- Born: Хусенил Мухаммад Афанди 1862 Urib, Dagestan
- Died: 1967 (aged 104–105) Urib, Dagestan
- Citizenship: Soviet Union, Dagestan
- Occupation: Murshid
- Known for: Shaykh of Naqshbandi & Shazali tariqah
- Website: http://www.islamdag.info

= Husenil Muhammad Afandi =

Husenil Muhammad Afandi was a Russian Muslim scholar, spiritual leader, Shaykh of Naqshbandi and Shazali tariqahs in Dagestan.

He was born in 1862 in village Urib and died in 1967 and buried in Urib, Shamilsky District, Dagestan, Soviet Union.

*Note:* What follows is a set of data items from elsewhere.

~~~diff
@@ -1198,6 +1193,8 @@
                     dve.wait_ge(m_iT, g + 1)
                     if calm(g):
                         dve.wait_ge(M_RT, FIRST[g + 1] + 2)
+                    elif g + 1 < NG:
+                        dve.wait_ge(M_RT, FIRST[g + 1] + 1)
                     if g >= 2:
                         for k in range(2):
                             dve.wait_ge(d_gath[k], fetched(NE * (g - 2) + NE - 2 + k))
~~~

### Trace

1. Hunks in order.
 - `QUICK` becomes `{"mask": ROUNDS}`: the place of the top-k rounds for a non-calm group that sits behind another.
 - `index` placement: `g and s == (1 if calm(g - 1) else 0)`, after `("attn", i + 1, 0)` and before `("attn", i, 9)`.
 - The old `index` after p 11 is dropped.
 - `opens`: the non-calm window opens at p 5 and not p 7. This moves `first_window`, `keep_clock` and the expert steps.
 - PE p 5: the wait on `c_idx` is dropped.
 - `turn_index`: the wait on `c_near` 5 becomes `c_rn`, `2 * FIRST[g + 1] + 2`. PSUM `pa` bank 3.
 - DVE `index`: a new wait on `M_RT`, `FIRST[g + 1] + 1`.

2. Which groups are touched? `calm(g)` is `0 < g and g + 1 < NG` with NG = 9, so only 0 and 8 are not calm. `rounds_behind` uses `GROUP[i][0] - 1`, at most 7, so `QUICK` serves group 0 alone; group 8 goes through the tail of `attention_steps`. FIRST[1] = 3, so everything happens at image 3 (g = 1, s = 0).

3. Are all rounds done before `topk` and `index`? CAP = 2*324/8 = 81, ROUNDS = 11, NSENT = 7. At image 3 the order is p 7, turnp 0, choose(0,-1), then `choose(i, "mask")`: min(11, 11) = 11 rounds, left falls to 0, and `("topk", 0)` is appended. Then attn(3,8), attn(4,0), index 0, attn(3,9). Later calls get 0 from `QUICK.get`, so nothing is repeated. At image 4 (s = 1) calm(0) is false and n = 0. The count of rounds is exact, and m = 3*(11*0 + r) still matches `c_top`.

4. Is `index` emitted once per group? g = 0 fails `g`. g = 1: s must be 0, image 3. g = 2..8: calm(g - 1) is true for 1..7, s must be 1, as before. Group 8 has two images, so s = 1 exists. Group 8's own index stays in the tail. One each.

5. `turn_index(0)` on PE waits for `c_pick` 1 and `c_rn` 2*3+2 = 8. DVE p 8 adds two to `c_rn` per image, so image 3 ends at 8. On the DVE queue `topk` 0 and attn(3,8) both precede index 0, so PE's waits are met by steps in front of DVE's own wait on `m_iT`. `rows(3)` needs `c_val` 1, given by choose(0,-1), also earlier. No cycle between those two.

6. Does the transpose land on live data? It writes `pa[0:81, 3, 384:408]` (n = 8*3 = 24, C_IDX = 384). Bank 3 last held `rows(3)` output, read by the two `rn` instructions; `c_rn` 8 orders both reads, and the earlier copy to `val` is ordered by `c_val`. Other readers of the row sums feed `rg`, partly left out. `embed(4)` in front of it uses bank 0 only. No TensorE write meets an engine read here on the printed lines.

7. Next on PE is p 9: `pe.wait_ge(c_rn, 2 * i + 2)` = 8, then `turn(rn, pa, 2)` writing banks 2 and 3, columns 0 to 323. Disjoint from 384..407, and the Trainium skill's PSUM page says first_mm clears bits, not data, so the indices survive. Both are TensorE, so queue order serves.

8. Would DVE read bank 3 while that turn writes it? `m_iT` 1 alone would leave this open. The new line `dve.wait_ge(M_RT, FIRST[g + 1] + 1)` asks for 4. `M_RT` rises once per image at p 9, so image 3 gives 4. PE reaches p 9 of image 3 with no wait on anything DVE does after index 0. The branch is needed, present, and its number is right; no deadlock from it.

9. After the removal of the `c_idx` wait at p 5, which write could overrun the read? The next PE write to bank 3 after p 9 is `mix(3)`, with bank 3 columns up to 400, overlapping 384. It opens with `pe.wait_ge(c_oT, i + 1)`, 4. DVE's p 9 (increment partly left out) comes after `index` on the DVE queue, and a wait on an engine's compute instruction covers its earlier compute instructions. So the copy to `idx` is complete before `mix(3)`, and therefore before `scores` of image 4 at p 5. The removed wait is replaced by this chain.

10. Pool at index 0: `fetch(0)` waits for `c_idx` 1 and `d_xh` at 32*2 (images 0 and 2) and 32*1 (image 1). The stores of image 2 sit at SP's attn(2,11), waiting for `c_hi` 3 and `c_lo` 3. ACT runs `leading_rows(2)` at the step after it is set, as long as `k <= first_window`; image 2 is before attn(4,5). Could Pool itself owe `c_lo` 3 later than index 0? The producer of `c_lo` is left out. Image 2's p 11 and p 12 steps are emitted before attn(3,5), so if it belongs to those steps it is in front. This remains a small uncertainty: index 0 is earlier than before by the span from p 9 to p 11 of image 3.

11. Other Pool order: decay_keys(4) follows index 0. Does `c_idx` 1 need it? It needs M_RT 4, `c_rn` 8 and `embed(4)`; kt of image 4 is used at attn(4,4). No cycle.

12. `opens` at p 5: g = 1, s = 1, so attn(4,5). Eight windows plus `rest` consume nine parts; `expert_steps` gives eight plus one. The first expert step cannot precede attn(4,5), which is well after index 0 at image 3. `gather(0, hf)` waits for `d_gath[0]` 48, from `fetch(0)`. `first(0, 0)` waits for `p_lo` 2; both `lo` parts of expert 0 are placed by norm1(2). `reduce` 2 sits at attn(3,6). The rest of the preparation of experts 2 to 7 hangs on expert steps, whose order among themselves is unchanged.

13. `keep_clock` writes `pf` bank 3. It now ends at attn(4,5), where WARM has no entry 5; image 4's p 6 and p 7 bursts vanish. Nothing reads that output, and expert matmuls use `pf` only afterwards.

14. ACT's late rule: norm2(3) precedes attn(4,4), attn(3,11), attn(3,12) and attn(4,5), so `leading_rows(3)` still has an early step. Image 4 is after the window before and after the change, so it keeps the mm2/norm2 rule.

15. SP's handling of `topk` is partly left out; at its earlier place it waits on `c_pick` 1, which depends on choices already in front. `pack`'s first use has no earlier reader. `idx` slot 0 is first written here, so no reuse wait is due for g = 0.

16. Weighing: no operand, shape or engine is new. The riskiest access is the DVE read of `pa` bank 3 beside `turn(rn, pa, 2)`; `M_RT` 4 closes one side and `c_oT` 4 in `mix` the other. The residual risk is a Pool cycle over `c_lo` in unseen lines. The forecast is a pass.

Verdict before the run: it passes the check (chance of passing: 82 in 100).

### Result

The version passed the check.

For twenty years he worked as imam in village Kazanishe of Buynaksky District, Dagestan.
In 1920 he received ijazah from Shaykh Hasan Hilmi Afandi but he hid it until 1950 when he received second ijazah and order for preceptorship from Shaykh Humayd Afandi. His disciples who received his ijazah include Shaykh Muhammad Arif Afandi, Shaykh Hamzat Afandi and Shaykh Abdul Hamid Afandi, who later passed the tariqah ijazah to Shaykh Said Afandi al-Chirkawi.

In May 2011 new jum`ah mosque named after Shaykh Husenil Muhammad Afandi was opened to public in Makhachkala, Dagestani capital.

In July 2011 gathering of Dagestani Islamic scholars it was decided to open a madrassah named after Shaykh Husenil Muhammad Afandi in village Gogotl where the scholar lived for fifteen years after World War II.